Your objective =
Take each line of the material that includes "through" and copy it.
━━━ Record extracts
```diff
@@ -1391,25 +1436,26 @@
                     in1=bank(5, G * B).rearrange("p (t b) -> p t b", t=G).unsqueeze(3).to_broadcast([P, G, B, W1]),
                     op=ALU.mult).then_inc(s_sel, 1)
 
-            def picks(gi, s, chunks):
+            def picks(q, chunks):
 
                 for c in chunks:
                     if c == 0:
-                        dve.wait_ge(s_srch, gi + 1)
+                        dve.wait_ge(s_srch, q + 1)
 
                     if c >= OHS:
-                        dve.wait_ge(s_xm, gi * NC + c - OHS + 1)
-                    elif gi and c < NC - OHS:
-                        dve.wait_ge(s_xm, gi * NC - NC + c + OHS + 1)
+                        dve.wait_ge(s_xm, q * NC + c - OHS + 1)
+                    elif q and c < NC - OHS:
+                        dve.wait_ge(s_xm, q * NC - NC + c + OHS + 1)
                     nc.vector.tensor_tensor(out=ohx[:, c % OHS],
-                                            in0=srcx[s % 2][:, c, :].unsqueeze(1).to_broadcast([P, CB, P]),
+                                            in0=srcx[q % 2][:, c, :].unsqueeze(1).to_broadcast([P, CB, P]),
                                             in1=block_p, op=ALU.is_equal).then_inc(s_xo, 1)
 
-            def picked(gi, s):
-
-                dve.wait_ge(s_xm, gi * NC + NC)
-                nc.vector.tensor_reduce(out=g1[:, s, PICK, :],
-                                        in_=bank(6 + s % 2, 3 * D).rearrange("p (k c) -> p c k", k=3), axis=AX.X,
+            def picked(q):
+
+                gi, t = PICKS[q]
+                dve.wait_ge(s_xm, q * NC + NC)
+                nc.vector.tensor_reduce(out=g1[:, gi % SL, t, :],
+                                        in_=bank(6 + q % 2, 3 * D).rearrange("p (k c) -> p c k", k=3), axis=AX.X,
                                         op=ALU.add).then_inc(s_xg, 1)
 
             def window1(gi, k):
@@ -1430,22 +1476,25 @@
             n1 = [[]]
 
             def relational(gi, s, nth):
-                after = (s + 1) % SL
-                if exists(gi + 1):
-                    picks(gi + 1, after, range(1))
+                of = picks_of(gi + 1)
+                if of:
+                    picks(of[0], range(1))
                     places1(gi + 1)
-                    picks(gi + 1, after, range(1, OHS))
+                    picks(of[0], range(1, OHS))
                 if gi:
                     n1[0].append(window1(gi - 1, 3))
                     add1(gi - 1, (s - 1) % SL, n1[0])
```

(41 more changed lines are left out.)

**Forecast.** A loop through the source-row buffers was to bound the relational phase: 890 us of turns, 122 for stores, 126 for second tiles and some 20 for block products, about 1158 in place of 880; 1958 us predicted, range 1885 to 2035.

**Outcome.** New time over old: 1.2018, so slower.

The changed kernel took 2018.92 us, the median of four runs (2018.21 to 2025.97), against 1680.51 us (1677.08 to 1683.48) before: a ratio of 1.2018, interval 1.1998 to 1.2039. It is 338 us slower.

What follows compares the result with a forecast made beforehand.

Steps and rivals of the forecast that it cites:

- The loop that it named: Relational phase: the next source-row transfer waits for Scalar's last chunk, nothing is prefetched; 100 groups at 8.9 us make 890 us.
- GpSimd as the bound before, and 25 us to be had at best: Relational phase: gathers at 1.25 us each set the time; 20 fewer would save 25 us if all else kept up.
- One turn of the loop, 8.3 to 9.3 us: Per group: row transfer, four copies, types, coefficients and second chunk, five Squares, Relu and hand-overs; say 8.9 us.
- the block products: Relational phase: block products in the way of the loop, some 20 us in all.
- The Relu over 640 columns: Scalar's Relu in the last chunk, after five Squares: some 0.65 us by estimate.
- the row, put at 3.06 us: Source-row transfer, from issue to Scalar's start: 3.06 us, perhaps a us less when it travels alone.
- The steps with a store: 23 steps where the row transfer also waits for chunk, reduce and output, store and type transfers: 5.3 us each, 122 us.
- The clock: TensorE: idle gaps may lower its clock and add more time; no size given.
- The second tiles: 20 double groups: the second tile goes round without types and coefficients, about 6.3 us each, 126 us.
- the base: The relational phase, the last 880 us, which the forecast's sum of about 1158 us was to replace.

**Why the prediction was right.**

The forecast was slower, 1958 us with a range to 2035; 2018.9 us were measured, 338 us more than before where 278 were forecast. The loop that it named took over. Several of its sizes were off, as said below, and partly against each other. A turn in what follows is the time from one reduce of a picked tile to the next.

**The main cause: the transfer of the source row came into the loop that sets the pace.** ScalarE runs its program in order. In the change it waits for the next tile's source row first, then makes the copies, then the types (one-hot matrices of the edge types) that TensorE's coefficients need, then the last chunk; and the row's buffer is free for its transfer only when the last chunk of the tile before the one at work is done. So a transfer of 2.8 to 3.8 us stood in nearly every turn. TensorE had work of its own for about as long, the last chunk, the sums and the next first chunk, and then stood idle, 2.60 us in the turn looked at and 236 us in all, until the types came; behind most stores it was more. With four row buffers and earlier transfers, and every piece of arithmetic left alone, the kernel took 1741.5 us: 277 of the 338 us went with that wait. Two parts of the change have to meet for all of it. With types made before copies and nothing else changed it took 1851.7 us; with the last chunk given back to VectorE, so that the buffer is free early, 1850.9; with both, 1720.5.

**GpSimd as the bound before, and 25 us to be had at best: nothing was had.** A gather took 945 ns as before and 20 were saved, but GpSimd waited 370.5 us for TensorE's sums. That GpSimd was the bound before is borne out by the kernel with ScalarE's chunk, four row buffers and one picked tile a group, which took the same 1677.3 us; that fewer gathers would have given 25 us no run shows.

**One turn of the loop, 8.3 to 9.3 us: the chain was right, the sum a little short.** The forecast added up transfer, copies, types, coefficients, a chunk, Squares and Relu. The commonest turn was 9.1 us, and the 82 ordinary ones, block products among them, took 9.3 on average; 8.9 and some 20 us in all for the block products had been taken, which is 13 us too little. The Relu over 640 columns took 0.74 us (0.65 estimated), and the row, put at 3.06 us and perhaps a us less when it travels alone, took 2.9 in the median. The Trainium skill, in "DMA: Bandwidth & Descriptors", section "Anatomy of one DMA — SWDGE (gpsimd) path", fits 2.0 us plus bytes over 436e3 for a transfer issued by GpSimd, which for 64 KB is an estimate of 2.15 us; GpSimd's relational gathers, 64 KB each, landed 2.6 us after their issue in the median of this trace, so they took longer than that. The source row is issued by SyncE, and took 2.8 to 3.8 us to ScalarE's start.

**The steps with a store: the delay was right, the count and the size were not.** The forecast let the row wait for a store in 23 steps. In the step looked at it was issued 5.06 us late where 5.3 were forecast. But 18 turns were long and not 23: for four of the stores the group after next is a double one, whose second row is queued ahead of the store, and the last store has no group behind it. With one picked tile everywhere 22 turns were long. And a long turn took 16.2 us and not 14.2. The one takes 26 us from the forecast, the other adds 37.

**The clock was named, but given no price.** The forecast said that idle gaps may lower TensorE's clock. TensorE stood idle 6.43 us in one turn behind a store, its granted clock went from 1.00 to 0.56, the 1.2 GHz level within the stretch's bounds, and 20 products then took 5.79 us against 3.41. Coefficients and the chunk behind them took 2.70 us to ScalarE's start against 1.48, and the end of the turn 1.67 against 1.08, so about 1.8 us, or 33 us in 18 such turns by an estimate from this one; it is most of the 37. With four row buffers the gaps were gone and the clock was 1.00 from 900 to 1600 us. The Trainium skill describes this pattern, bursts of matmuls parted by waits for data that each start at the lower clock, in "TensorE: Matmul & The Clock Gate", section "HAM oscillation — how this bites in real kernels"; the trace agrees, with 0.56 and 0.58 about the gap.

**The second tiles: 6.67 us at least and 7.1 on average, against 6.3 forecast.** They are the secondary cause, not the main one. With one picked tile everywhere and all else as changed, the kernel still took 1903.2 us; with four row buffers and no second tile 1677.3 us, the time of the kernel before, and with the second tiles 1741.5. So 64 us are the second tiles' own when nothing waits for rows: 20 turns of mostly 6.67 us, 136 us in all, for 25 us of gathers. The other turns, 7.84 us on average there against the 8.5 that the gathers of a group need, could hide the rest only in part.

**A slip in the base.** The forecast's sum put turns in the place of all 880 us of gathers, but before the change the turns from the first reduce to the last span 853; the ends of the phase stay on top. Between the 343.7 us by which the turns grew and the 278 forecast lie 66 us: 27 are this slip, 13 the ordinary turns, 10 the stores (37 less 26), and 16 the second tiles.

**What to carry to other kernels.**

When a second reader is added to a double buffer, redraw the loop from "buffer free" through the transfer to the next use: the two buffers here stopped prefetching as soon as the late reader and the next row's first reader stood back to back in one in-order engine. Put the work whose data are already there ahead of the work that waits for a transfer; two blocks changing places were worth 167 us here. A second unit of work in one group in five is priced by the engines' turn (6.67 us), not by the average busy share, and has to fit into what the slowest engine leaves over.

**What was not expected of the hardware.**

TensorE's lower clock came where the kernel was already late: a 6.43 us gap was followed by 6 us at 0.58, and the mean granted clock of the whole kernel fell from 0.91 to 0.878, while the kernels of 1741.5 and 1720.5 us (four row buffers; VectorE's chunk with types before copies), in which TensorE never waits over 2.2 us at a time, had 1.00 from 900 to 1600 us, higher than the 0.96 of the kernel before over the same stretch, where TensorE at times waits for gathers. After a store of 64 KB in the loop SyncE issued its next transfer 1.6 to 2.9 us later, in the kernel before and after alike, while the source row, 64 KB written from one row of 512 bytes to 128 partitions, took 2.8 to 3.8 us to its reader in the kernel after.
━━━━━━
━━━ Record extracts
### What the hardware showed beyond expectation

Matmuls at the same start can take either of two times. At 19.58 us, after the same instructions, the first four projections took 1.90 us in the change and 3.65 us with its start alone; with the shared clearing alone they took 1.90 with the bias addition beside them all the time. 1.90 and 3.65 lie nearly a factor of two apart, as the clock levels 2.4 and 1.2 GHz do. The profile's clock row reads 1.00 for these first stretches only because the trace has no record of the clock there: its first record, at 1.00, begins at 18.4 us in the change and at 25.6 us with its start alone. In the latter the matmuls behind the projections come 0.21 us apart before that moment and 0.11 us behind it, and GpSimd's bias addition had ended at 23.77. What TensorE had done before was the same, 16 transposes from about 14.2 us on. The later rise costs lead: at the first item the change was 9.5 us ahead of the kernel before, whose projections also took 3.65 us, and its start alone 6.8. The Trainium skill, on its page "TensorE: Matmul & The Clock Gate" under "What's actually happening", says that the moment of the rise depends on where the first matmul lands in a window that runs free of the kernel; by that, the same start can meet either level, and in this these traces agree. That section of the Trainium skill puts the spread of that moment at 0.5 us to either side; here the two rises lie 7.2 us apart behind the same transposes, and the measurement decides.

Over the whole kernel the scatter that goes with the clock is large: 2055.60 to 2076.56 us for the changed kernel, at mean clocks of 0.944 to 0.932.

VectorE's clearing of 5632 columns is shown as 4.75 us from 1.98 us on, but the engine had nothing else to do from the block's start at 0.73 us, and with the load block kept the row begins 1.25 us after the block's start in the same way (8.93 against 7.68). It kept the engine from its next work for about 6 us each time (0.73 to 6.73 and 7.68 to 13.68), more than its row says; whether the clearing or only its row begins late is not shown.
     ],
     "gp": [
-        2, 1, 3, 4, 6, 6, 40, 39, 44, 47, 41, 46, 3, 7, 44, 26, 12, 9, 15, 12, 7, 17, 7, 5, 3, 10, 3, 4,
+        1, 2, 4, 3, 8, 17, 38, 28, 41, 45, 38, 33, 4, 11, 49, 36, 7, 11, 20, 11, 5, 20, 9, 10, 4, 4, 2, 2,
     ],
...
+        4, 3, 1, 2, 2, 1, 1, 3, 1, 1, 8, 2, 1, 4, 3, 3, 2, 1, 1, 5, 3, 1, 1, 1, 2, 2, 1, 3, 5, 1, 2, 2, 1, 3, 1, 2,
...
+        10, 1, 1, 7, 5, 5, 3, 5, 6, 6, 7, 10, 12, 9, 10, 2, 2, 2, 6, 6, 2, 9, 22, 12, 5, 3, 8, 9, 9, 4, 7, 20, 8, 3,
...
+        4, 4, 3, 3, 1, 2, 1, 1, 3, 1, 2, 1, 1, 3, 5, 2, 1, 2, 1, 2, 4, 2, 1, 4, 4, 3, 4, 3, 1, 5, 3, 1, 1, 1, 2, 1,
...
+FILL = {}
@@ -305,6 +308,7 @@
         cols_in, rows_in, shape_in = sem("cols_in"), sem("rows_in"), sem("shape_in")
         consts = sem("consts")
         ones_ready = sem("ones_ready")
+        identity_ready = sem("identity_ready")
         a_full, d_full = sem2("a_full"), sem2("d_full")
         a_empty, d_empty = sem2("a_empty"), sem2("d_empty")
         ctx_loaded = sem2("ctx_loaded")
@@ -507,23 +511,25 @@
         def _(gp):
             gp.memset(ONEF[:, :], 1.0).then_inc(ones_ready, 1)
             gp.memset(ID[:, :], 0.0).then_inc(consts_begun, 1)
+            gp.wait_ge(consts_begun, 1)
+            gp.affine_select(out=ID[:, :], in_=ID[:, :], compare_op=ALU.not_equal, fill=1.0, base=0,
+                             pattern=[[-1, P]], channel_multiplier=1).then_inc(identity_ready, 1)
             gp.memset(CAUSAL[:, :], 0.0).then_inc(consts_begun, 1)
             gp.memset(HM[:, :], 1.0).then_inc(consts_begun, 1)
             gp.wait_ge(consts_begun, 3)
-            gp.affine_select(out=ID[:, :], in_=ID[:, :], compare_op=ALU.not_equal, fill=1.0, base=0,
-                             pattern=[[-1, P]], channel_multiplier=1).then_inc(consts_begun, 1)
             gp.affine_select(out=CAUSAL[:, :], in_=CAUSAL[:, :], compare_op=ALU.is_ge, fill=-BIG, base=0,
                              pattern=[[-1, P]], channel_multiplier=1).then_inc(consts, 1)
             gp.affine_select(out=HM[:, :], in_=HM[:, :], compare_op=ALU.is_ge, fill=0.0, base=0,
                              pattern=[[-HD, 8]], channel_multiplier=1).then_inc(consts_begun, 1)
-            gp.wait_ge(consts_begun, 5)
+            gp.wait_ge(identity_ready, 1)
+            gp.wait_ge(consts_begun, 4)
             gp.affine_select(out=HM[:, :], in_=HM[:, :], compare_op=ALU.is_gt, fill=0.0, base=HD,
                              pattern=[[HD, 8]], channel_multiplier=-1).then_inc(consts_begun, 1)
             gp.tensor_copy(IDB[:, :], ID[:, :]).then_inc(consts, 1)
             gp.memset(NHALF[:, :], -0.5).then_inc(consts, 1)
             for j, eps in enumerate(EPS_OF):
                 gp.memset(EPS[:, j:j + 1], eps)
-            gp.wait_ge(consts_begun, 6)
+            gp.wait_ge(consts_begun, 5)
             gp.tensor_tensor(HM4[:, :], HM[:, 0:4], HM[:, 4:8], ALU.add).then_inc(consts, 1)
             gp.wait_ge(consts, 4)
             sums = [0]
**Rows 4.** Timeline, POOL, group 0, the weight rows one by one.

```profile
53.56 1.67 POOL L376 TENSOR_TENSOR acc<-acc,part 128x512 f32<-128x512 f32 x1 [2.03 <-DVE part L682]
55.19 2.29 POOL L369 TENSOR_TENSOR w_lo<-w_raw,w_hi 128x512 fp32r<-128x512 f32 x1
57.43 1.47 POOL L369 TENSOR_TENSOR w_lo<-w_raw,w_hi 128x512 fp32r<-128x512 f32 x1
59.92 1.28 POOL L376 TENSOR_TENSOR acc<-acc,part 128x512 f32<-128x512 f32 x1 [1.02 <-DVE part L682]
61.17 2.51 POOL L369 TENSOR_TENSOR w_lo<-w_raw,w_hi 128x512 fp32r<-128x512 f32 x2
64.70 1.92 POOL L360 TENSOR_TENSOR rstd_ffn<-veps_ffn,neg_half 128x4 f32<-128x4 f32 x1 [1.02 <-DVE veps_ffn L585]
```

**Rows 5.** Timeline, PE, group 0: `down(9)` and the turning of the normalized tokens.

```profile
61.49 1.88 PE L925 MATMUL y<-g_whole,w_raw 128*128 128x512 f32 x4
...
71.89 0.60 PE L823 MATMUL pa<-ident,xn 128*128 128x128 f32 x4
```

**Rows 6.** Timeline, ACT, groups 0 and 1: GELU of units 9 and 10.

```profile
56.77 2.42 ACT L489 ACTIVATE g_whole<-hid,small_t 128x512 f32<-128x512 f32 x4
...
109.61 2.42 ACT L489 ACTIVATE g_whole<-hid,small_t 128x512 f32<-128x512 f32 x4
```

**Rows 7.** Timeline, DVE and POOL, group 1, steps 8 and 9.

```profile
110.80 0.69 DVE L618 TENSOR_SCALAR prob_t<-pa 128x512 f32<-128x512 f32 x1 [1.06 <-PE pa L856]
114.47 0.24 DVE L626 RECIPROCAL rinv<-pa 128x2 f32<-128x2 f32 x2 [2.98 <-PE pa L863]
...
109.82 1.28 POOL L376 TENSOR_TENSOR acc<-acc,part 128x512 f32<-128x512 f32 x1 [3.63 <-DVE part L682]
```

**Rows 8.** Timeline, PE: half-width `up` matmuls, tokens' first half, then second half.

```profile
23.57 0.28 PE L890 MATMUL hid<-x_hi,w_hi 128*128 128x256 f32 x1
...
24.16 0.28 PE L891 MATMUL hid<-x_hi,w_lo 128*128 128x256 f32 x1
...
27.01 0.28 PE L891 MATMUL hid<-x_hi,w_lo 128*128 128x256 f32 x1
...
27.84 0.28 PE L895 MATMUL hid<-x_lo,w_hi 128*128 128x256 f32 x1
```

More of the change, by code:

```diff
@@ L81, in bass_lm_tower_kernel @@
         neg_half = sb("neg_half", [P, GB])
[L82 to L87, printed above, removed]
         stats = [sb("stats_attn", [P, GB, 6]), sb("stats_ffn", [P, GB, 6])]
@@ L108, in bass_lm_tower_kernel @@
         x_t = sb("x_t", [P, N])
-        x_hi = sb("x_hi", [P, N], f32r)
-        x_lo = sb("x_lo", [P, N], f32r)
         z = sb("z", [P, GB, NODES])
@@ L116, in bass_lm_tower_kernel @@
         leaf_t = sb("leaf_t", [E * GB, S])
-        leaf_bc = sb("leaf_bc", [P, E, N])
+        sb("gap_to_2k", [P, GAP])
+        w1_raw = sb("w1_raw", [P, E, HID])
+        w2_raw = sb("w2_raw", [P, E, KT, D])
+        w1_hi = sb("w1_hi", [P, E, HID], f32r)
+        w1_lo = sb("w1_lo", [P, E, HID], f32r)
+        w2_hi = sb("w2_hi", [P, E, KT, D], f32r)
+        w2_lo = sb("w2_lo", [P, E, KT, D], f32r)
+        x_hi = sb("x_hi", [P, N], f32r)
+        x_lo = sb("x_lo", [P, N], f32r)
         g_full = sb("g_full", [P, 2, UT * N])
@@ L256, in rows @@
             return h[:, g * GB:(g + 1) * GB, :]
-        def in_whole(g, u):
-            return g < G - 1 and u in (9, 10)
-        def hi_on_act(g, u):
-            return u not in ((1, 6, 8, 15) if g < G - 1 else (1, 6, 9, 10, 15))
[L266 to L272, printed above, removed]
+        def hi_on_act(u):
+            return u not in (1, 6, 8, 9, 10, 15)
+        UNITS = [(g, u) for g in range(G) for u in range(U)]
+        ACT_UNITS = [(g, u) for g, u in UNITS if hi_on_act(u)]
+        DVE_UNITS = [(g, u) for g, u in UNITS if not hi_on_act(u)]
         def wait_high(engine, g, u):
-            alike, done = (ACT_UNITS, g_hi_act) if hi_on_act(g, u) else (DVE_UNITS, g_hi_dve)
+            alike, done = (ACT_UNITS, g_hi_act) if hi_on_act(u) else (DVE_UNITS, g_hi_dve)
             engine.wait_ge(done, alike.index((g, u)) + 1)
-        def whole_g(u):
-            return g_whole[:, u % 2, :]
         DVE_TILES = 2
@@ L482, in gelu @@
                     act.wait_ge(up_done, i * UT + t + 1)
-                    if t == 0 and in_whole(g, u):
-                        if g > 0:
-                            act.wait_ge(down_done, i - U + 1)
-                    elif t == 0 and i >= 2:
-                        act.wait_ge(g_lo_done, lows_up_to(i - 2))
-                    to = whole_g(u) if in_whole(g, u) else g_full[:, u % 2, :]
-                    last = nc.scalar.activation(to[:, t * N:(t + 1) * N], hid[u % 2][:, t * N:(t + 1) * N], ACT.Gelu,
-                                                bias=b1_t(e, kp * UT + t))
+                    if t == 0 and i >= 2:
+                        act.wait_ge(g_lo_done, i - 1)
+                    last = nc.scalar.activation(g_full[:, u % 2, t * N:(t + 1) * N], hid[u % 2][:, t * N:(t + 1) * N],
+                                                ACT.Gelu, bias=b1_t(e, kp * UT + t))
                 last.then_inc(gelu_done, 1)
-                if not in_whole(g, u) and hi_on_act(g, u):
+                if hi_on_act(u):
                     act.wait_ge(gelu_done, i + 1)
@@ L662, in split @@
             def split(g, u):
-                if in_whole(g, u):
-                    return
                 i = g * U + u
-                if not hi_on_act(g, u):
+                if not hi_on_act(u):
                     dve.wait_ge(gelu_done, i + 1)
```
━━━━━━
Answer to the exercise =
**Forecast.** A loop through the source-row buffers was to bound the relational phase: 890 us of turns, 122 for stores, 126 for second tiles and some 20 for block products, about 1158 in place of 880; 1958 us predicted, range 1885 to 2035.
When a second reader is added to a double buffer, redraw the loop from "buffer free" through the transfer to the next use: the two buffers here stopped prefetching as soon as the late reader and the next row's first reader stood back to back in one in-order engine. Put the work whose data are already there ahead of the work that waits for a transfer; two blocks changing places were worth 167 us here. A second unit of work in one group in five is priced by the engines' turn (6.67 us), not by the average busy share, and has to fit into what the slowest engine leaves over.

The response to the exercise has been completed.